Instagram Has Ruined Wedding Season

A hashtag invites the quiet participation of strangers and the estranged. Photo: Getty Images

A weeklong series dedicated to skewering the traditions, expectations, and psychodrama that surround wedding season.

Wedding season. Every year I know it’s coming and yet every year I am amazed by how many more people there are getting married. And we are truly in the thick of it, my friends. If your Instagram Discover page isn’t just a ton of women in $5,000 dresses jumping whimsically in the air with their “champion, travel buddy, best friend … and now husband!!!” I want access to your algorithm, because I’m drowning in clever little couple-name puns. From hashtags to bridal selfies, social media has made wedding season — an already extremely fraught time of the year for those getting married or not — even worse. Here are a few reasons why.

Hashtags are for strangers

It is already extremely difficult to craft a wedding guest list without making people feel left out. And now, thanks to everyone’s aforementioned puns (which can be, admittedly, kind of clever), every acquaintance, old high-school friend, and girl from your old job who thought you were closer than you were has their feed flooded with snapshots of the party they weren’t invited to. At my own nuptials, we used #tacowedding, which turned out to be an extremely popular choice, and we now share our blessed memories with like four or five other couples who served tacos after their ceremonies. A hashtag invites the quiet participation of strangers and the estranged, who are now sitting in a bar bathroom forming opinions on a day about which their opinion matters not at all. And thanks to guests so excited about showing off their experimental culottes lewk, they stoke that fire #all #night #long in a vicious cycle that could literally be solved by one Dropbox folder. Enough!

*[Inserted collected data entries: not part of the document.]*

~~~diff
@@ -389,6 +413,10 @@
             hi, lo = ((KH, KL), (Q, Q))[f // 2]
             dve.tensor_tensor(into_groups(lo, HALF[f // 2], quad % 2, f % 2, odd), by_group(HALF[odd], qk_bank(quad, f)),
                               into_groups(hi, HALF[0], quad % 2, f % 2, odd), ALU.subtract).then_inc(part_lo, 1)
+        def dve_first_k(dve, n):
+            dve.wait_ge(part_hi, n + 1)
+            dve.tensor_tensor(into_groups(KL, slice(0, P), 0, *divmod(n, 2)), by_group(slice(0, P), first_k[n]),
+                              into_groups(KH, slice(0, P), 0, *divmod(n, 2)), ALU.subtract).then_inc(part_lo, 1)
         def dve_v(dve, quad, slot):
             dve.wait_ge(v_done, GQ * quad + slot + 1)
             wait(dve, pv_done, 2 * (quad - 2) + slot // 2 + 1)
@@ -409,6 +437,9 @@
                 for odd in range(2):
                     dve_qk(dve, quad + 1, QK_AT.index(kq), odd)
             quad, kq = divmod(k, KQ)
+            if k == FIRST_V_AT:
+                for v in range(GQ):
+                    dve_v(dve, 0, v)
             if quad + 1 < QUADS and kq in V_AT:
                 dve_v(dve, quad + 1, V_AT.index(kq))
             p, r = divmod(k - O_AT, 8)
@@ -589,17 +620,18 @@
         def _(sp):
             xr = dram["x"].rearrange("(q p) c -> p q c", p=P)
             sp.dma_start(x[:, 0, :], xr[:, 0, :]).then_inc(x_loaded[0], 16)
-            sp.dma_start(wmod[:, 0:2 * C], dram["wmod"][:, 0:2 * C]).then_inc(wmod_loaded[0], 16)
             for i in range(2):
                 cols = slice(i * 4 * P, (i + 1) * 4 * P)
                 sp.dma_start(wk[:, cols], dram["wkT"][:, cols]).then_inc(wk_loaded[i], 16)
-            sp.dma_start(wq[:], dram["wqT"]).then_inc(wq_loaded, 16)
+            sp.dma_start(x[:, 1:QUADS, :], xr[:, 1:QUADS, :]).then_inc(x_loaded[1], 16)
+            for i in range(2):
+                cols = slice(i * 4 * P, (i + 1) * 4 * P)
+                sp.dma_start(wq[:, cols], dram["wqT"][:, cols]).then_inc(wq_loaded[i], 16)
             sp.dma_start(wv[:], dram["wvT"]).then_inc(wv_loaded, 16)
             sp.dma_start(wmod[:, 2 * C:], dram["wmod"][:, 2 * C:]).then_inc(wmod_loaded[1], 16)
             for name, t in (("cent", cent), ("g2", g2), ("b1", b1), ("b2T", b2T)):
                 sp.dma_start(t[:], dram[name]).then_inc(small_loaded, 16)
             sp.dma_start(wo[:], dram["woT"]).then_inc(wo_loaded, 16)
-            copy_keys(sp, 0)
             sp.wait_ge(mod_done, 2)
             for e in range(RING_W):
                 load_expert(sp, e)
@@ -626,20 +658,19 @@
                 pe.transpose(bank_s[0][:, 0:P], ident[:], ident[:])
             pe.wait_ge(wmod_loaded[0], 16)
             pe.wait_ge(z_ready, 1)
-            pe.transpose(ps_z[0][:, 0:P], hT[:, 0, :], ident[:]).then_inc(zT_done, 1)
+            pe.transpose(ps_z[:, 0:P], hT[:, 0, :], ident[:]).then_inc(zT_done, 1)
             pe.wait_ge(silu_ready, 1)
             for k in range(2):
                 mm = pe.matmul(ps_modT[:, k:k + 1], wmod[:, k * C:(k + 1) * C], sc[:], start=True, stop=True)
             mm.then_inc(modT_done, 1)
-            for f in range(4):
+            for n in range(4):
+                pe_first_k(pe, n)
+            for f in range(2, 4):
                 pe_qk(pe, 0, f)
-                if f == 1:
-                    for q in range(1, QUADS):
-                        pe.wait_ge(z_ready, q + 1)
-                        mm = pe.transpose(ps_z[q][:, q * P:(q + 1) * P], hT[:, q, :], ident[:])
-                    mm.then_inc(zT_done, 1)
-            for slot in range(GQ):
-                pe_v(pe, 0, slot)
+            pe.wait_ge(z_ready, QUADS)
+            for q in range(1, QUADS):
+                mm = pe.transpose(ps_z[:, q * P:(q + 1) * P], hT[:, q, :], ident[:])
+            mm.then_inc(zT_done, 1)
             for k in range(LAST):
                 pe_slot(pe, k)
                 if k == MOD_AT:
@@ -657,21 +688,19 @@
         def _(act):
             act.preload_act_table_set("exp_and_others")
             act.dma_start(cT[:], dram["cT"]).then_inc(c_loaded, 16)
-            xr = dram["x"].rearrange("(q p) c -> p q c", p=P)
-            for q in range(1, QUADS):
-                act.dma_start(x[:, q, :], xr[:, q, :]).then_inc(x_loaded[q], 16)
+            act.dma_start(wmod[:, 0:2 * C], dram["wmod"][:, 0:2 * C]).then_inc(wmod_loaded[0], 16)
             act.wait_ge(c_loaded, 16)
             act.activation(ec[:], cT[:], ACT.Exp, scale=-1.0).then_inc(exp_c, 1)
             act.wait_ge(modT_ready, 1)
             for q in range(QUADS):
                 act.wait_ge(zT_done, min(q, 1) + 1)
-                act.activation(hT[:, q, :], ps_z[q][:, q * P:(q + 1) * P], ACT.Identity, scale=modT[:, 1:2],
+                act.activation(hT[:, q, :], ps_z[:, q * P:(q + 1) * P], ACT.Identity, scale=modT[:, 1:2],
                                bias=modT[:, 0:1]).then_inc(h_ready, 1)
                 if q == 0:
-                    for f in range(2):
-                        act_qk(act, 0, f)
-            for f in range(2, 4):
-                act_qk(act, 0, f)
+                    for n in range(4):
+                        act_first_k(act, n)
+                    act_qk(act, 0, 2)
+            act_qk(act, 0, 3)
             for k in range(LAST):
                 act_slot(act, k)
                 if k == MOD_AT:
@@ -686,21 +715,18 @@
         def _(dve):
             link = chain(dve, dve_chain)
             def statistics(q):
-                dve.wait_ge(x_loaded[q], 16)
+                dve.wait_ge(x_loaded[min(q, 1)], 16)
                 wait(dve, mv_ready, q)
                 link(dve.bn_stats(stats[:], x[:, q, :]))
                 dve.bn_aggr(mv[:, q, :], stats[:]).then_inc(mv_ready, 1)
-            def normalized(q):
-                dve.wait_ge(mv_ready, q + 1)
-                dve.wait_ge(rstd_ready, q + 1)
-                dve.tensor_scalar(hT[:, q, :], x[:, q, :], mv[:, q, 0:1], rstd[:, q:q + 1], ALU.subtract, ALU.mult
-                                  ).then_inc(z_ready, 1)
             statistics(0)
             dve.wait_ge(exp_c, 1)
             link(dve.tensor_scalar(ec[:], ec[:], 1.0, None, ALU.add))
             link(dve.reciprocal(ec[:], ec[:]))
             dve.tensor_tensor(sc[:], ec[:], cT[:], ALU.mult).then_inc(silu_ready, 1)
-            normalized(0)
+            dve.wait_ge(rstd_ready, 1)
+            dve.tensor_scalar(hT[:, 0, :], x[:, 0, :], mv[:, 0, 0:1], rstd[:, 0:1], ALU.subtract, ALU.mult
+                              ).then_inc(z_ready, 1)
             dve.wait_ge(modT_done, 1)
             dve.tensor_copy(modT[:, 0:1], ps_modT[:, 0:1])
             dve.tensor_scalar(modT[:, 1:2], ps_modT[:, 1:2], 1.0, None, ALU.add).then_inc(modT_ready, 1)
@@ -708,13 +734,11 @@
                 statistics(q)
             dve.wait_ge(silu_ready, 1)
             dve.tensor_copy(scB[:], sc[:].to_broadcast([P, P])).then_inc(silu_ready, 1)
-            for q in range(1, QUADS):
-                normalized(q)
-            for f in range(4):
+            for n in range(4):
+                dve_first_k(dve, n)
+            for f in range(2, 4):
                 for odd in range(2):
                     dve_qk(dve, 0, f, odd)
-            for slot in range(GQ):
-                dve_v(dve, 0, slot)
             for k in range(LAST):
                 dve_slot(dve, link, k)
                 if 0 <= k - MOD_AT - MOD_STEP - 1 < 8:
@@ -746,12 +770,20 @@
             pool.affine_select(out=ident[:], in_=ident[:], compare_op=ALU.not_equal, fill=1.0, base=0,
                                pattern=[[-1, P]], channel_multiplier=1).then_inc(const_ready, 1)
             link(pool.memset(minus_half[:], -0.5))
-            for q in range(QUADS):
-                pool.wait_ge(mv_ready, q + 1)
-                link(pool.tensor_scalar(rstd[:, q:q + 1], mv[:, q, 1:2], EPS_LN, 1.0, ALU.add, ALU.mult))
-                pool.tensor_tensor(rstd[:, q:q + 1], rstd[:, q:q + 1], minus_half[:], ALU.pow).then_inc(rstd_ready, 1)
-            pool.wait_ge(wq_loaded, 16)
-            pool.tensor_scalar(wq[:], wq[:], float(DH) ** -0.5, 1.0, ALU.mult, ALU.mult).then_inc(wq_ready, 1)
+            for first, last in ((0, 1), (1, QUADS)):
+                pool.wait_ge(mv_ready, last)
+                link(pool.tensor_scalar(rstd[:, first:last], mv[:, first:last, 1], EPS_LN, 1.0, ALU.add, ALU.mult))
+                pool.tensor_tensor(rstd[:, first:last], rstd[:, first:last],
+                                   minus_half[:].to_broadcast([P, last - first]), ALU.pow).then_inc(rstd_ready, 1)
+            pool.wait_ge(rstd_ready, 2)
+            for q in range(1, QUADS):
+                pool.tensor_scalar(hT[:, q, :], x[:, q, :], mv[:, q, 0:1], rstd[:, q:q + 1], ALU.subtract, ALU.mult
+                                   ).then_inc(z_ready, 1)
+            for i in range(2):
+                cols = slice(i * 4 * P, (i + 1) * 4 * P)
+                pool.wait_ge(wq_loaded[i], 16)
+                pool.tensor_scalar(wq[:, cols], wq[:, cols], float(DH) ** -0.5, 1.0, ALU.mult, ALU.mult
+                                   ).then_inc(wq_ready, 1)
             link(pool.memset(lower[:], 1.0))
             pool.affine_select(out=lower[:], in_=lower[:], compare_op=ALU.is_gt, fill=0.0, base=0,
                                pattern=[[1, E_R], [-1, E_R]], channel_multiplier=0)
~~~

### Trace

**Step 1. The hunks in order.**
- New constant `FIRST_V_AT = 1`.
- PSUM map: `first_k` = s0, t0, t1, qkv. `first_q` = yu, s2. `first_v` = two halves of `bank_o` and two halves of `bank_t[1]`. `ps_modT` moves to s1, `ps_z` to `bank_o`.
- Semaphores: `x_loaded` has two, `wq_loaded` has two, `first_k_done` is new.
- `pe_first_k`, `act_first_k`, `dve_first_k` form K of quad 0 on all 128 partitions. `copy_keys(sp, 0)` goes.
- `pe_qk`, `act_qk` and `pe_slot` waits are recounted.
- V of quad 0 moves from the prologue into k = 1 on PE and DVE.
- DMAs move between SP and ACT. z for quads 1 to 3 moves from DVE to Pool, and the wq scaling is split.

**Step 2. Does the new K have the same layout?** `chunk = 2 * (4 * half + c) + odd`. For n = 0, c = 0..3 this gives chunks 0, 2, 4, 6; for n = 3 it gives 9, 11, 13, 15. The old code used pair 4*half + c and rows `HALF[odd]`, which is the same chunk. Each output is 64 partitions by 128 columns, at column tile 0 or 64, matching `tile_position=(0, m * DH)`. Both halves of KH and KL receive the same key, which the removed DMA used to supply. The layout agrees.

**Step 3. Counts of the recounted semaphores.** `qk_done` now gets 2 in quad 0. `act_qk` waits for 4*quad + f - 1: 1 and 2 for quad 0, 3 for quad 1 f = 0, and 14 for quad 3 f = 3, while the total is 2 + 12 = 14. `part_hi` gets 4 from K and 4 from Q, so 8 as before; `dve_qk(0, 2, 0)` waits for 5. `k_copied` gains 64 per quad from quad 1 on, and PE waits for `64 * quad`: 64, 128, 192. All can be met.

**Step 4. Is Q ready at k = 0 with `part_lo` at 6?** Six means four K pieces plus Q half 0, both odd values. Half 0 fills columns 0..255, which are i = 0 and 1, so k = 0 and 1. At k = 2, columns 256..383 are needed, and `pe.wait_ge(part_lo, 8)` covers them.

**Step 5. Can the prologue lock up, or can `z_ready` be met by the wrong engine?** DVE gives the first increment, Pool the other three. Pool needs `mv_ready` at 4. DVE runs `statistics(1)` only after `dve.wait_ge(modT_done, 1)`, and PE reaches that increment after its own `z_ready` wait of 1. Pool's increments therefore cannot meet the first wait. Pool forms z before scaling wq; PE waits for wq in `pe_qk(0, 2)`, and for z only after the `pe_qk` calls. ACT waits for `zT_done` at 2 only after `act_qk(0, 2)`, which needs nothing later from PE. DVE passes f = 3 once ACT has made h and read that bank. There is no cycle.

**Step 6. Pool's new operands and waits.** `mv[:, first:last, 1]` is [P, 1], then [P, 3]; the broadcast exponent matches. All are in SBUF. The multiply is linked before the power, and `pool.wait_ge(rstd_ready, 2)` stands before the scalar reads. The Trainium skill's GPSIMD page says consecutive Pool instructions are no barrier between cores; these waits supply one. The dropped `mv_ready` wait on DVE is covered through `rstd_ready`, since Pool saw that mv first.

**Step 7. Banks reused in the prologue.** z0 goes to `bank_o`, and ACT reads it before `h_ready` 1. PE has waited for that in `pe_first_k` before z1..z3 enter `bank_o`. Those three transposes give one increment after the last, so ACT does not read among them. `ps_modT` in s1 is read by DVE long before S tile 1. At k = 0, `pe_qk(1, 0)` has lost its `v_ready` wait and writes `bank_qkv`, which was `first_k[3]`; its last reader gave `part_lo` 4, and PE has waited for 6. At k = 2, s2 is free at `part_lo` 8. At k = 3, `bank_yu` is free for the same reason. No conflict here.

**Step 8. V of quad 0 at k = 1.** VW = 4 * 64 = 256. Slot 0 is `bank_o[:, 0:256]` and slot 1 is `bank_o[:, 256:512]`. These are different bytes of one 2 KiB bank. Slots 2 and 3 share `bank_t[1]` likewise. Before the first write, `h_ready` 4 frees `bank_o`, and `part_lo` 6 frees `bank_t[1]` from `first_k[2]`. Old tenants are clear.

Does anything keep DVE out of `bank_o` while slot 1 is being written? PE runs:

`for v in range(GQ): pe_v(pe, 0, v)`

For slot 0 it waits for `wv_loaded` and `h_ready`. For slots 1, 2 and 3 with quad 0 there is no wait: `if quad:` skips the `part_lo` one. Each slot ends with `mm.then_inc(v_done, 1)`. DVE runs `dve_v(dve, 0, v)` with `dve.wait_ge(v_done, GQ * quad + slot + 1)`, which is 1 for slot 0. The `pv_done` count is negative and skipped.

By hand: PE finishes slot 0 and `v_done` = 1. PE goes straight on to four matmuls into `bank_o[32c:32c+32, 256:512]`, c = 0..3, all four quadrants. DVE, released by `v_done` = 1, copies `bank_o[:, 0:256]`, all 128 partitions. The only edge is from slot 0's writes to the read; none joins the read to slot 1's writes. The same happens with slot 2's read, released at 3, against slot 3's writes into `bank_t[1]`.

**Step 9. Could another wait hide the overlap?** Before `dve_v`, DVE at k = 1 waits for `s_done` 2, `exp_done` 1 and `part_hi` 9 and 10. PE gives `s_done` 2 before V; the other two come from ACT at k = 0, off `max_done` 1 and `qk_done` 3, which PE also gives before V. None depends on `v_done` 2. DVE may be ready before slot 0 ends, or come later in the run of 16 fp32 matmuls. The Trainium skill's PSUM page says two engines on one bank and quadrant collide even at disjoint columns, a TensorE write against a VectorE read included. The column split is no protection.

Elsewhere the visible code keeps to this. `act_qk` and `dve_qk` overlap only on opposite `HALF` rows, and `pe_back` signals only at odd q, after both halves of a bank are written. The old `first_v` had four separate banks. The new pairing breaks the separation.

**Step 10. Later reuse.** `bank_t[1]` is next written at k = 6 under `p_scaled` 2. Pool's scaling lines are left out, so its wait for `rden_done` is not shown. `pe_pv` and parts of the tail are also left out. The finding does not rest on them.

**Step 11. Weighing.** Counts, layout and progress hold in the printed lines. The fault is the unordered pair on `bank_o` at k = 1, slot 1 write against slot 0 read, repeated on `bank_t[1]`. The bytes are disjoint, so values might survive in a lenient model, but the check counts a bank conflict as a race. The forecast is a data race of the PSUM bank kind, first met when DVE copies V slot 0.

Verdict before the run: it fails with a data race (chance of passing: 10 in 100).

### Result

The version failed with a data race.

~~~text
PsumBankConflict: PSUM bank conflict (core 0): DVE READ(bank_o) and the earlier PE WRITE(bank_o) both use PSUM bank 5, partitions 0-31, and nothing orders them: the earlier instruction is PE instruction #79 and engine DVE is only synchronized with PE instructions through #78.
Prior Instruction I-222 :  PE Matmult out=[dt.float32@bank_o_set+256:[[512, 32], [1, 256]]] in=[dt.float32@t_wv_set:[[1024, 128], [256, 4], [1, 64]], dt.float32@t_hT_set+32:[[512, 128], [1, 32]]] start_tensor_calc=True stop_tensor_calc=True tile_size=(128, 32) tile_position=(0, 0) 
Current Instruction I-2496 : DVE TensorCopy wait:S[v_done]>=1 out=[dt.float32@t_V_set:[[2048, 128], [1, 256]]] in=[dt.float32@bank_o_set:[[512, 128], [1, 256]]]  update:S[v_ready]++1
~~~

Everyone films the vows unless you tell them not to

I don’t know what one would do with a video of a friend’s wedding vows, but everyone takes them now. Who needs a sea of phones as witnesses? Should people who weren’t even invited to the after-party be privy to the most intimate part of the day? What if you end up on the Discover page next to a slime video? After attending several weddings where guests treated the ceremony like they’d won amazing seats at a Rihanna concert through some kind of radio contest, I ended up asking people not to have their phones out during our vows. I was very pleased with myself for orchestrating a truly intimate ceremony until a friend later sent me a clip she had secretly recorded. Ugh.

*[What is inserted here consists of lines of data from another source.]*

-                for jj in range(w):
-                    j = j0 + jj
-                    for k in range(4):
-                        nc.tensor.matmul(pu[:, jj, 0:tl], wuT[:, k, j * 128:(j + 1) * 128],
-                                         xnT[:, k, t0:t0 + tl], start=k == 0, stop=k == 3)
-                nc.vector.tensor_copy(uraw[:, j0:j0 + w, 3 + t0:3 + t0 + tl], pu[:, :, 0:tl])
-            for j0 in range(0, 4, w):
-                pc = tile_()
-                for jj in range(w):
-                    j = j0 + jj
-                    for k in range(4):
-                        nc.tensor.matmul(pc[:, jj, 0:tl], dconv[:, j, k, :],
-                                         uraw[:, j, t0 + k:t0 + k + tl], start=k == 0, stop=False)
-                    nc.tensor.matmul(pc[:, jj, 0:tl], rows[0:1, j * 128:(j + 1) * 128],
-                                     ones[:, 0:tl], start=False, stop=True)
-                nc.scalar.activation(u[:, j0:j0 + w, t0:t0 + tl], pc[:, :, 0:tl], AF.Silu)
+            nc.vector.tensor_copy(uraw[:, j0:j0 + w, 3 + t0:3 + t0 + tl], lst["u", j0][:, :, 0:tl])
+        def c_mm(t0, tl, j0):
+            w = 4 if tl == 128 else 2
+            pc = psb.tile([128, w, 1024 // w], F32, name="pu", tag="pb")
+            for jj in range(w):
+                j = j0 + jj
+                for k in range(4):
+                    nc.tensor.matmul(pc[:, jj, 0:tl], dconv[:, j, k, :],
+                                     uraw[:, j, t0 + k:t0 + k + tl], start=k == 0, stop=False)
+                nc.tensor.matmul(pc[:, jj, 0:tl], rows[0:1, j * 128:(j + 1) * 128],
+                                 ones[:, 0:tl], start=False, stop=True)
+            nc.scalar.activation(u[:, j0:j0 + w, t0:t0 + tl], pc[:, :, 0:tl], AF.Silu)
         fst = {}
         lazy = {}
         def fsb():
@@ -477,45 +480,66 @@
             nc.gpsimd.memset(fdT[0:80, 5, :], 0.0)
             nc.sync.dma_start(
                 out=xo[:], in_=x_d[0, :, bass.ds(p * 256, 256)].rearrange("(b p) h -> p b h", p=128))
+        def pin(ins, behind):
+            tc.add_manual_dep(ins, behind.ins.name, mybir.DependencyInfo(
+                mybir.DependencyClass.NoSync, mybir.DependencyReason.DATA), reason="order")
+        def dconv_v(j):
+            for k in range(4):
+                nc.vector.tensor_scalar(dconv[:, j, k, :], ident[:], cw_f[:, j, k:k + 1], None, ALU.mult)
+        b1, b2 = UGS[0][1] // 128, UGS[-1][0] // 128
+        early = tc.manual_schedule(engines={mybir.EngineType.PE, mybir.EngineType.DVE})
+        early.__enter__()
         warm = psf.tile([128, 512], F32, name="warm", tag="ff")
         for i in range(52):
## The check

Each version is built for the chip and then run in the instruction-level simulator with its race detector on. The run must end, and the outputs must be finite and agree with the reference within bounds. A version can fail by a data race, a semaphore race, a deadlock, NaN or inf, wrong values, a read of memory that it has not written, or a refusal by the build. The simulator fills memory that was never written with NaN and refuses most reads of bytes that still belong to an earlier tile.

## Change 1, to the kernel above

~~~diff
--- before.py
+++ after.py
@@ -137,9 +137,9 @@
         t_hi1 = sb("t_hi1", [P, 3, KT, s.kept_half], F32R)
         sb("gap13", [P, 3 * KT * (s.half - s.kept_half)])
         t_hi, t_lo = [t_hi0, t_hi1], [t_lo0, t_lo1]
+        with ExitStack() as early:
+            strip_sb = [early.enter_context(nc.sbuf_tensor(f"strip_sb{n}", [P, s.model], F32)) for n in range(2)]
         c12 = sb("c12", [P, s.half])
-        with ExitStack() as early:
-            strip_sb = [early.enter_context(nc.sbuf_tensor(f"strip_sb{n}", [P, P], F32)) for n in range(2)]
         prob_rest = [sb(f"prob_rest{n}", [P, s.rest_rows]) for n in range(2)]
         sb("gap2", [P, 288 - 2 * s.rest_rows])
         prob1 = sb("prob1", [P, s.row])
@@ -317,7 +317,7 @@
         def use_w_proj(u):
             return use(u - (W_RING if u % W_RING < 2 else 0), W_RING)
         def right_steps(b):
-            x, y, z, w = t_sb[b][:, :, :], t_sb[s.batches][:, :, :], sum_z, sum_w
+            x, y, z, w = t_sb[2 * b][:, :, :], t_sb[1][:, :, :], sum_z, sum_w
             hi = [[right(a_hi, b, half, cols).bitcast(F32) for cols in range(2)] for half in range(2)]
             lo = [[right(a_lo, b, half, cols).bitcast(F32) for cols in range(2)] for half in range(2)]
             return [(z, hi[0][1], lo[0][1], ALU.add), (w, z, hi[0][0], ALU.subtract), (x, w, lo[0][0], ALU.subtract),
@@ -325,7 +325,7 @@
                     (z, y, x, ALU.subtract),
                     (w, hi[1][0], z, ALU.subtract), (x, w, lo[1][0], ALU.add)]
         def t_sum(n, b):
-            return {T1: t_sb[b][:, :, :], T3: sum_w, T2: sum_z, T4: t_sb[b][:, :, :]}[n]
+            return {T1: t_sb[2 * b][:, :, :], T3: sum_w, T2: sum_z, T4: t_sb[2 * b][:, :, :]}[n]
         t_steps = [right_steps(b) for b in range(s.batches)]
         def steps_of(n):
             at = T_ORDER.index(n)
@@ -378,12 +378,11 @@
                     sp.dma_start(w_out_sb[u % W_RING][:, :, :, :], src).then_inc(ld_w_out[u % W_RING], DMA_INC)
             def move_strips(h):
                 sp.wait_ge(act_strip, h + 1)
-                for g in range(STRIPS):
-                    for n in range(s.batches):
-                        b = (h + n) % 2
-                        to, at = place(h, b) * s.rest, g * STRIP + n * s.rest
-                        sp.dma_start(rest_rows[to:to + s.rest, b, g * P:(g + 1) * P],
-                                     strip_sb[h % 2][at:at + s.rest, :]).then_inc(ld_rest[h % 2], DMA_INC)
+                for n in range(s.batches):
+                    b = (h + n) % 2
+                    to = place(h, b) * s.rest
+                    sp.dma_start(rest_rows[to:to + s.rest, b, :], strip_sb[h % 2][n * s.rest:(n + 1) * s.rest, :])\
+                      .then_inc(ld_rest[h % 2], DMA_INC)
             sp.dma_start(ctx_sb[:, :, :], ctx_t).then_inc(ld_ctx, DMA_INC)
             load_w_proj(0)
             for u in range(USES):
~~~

It has made me, a normal person, into a real dress-shot creep

I did not grow up obsessing over what my wedding dress would look like one day. I don’t like wedding stores, and think expensive wedding dresses rank somewhere near cellulite-removal creams among the great scams of our time. My actual wedding dress was a $131 sundress from Aritzia. (Many of you probably wore it on holiday, congratulations to you as well.) But now that I can see the wedding dress of any friend, friend of a friend, or lunatic cousin of a friend, I have become a dress creep. An acquaintance was talking about their friend’s upcoming wedding — a woman I don’t even know — and I heard myself utter the words “How’s the dress?” like some kind of judgmental aunt. Everyone should be able to wear what they want, on their wedding day and any other day, without being judged by masses of strangers.

Anniversary status updates feel like a lot of pressure

Is this just me? Am I the only one who happily celebrates their anniversary in private (Why not? It’s a milestone! Nurturing and appreciating the love you have is important!) but then feels a little tug, like a puppy at the hem of my metaphorical nightgown, and when I look down, its big eyes are saying, Do a Facebook post about how he is your best friend. And you know what, sometimes I do. But I think maybe everyone finds this a bit uncomfortable. Right? Please? The reason cards are folded in two is because the sentiment inside a card is private. Instagrammed anniversary updates are putting the inside of the card on the outside — and then giving one to every person you’ve ever known. Why.

Bridal “weight-loss journeys” are now public

Do not search Instagram for the hashtag #sweatingforthewedding. Or #bridebod or #shesaidsweat. It is all too grim, an army of women fighting against time and nature to be slightly smaller than usual, “for the pictures.” This has always been a thing, but now a “community” has formed around it, a 24/7 source of confirmation that yes, dropping 15 pounds in six months is the right thing to do. Until there is an equally large and supportive contingent of wedding social media supporting my new and radical #breadingforthewedding initiative, I would very much like bridal fitspo to retire bitch.

Everyone’s weddings look almost exactly the same

The clearest sign that social media has turned our weddings (and marriages?) into performances for strangers and acquaintances is that everyone sets the stage almost exactly the same way. My prowling of hashtags has slowed this month because the aesthetics of everyone’s nuptials, from the deconstructed flower crowns to the Polaroids of guests in sunglasses to the reclaimed wood, have merged at such a level that they look exactly the same. And maybe this is a good thing. Maybe people will lose interest in achieving whatever the agreed-upon wedding vibe is for that year and start making endearing aesthetic missteps or letting their mothers-in-law dress themselves or asking their bridesmaids to wear bras again. Maybe we have finally reached Peak Creep. A rose centerpiece is a rose centerpiece is a rose centerpiece, you know?